Elsie nodded. At first glance, she looked sweet and fresh, in a dainty white dimity gown and a wide straw hat trimmed with velvety pansies and pale Spagnish lilies. (Like a bride . . . or a corpse, thought Sera—then scolded herself for being so fanciful.) A closer examination revealed an unnatural glitter in her eyes and a hectic flush on her cheeks. To Sera's mind, she looked feverish.
But that was Clothilde Vorder's way: to exhaust Elsie by dragging her along to teas and afternoon calls and picnics when she was genuinely ill and ought to be resting, then to torment her with doctors and unnecessary medications when she was otherwise perfectly well. She parades Elsie and her infirmities as some women make a show of their gowns, their jewels, and their carriages, thought Sera.
"I told Mama, in the carriage coming back, that I did not intend to visit Dr. Mirabolo ever again," said Elsie. A second visit to the establishment on Venary Lane had been as shocking as the first, and far from benefiting from the demonstration, she had spent the next three days in a state of nervous collapse.
"And so she is cross with you . . ." said Sera. "Never mind it, my dear. She can rail and plague you as much as she likes, but she cannot force you to go there against your will."
Elsie looked at her doubtfully. "Can she not? I think that she might. Mama has such—such a forceful character."
Sera took her hand and squeezed it. "You are sixteen years of age and no longer a child. She cannot whip you, or lock you in your room. And we live in a civilized country; you are not the daughter of some wicked foreign potentate. Your parents won't immure you in stone, or cast you out for undutiful behavior, or—well, I suppose they might disown you, at that, but not for anything so trivial as this. And I cannot see Cousin Benjamin in the role of tyrannical father.
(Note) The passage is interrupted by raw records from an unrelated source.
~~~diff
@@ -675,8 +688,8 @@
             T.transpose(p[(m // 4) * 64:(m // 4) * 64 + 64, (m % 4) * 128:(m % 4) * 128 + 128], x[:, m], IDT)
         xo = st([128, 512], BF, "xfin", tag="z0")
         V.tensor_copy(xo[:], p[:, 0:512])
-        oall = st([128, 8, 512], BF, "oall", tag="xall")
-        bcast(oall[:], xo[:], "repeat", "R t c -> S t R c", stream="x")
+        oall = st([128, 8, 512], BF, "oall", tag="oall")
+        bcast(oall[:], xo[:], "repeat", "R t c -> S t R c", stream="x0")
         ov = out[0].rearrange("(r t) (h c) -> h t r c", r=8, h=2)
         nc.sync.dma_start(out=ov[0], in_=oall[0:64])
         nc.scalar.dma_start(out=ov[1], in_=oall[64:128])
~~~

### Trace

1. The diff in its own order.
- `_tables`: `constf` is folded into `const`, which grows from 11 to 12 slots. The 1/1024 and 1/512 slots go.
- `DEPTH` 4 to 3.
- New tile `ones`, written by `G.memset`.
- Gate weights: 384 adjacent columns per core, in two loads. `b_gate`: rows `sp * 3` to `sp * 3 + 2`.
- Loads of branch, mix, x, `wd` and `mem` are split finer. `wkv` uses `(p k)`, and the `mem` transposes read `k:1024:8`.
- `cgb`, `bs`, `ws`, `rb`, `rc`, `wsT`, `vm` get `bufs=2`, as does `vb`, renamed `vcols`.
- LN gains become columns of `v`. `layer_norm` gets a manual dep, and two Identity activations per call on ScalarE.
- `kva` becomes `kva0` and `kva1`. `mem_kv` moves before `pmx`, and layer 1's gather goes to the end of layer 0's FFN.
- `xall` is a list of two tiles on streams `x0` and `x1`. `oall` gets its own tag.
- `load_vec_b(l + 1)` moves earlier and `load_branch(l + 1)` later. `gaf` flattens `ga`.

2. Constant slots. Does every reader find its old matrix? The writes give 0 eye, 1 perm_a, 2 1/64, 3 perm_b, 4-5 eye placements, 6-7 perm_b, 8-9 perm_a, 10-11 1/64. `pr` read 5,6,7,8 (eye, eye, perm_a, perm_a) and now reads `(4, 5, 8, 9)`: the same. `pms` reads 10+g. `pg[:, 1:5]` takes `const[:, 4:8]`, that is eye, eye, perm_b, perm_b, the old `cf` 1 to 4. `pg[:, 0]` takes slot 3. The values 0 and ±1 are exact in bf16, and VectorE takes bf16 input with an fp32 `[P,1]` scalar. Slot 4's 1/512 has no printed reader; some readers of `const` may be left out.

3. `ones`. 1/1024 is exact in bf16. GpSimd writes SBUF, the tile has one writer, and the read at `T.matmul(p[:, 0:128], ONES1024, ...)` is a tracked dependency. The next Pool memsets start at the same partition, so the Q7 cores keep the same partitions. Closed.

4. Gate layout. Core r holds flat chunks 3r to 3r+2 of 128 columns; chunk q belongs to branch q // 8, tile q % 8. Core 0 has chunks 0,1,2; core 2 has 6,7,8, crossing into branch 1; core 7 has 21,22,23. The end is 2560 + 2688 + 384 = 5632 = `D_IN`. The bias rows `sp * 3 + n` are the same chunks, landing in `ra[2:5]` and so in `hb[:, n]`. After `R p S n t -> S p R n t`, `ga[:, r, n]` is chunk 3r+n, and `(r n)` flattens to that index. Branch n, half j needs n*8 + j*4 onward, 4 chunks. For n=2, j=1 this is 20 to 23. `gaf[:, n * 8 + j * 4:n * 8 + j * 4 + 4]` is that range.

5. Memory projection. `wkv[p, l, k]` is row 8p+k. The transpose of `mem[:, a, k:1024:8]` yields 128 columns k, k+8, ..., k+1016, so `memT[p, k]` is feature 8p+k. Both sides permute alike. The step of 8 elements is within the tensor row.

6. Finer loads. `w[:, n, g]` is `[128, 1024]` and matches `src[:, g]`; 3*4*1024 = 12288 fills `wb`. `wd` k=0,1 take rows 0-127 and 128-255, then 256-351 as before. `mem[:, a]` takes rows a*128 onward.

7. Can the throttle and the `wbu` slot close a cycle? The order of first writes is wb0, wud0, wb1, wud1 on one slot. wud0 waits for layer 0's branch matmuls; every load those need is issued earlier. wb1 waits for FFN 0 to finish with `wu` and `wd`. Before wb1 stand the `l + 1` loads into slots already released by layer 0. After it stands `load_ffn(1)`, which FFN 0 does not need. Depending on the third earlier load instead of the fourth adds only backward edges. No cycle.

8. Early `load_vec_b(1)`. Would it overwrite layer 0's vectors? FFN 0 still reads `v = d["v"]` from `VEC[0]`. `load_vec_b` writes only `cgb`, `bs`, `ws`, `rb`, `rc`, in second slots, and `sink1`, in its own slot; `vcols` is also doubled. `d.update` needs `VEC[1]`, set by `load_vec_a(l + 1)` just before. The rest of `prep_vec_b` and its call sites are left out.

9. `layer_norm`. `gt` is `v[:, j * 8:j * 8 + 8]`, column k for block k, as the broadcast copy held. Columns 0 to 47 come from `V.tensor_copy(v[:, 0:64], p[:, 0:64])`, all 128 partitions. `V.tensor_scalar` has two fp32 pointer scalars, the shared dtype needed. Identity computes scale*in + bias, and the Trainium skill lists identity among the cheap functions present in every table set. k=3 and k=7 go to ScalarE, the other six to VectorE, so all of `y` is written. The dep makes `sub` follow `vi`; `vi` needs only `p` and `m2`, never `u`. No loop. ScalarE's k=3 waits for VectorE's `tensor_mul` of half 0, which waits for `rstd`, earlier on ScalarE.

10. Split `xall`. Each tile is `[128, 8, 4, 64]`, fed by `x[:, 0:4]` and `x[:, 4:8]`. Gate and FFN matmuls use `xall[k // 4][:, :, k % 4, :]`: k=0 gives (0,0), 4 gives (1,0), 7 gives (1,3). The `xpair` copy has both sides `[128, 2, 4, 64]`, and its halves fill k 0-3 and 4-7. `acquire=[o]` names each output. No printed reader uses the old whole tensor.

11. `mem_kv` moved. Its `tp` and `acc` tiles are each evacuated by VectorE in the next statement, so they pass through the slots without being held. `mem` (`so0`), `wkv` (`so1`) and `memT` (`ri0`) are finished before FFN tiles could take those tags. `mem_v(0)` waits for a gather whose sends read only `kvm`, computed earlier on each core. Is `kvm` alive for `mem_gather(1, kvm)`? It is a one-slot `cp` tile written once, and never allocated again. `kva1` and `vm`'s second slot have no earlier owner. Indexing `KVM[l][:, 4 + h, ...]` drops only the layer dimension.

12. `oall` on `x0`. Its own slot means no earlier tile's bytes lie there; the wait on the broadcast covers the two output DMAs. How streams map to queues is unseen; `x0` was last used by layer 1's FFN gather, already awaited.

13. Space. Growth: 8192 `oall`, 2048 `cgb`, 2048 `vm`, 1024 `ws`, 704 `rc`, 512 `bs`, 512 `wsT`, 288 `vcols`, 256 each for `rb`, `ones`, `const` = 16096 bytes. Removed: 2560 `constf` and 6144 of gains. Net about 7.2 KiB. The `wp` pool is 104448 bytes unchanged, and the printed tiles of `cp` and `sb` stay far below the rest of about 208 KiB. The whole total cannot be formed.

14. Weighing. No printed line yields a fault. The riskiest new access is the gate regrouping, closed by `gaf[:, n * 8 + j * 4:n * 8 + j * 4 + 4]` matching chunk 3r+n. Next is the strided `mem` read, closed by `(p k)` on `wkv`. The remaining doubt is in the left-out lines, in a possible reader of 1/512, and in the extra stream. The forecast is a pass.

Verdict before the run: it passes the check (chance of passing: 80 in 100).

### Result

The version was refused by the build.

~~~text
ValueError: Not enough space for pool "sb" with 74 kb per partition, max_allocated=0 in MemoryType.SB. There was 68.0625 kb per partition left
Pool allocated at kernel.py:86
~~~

No doubt he would find it too strenuous for a man of his sedentary habits."
Elsie smiled weakly at Sera's attempt at humor. "No, I am not likely to be cast out, or anything so dramatic as that. But she might, Sera, she might send you away, as a way of punishing me."
"Yes," Sera agreed, with a sigh, "she might do that." The threat was a very real and present one. Whenev
er Sera spoke or acted to disoblige Cousin Clothilde—whenever she supported Elsie in resisting her mother's wishes—always there was the risk that Clothilde would send her away, that she and Elsie would be parted. "But to do that, she would also require your father's permission, and I do not think that Cousin Benjamin would be willing to oblige her.
"And anyway," she added, tossing her head, "I would sooner be sent off, sooner go to live with my grandfather—which I should not mind at all, if it did not mean parting from you—rather than stay on to be used as . . . as another means of making you docile."
Sera left Elsie lying down in her bedchamber, with a book in her hands, and a shawl of Mawbri silk cast over her like a blanket, and a maid-servant in the room to look after her during Sera's absence. She left the house and set off at a brisk pace, for the walk was a long one and she had delayed too long already. She knew that Cousin Clothilde would find a way to punish her if she came home late.
It was a fine day, and the cobblestone streets were crowded with sedan chairs and open carriages, horsemen and pedestrians, costermongers and peddlers of all sorts. Those who rode in carriages and chairs did not scruple to hold up traffic by stopping to examine the goods or to make a purchase. But Sera enjoyed the bustle, the color, and the variety.
The season was nearing its end, The country girls, who had been selling rabbits four or five weeks earlier, were now selling caged mockingbirds and goldfinches. Sera spotted an old man selling the tiny wooden dolls in white dresses, which, adorned with rosebuds and scarlet ribbons, would accompany the young girls of Thornburg into church on the first day of Flowers, ten days hence. Rose-Brides, these dolls were called.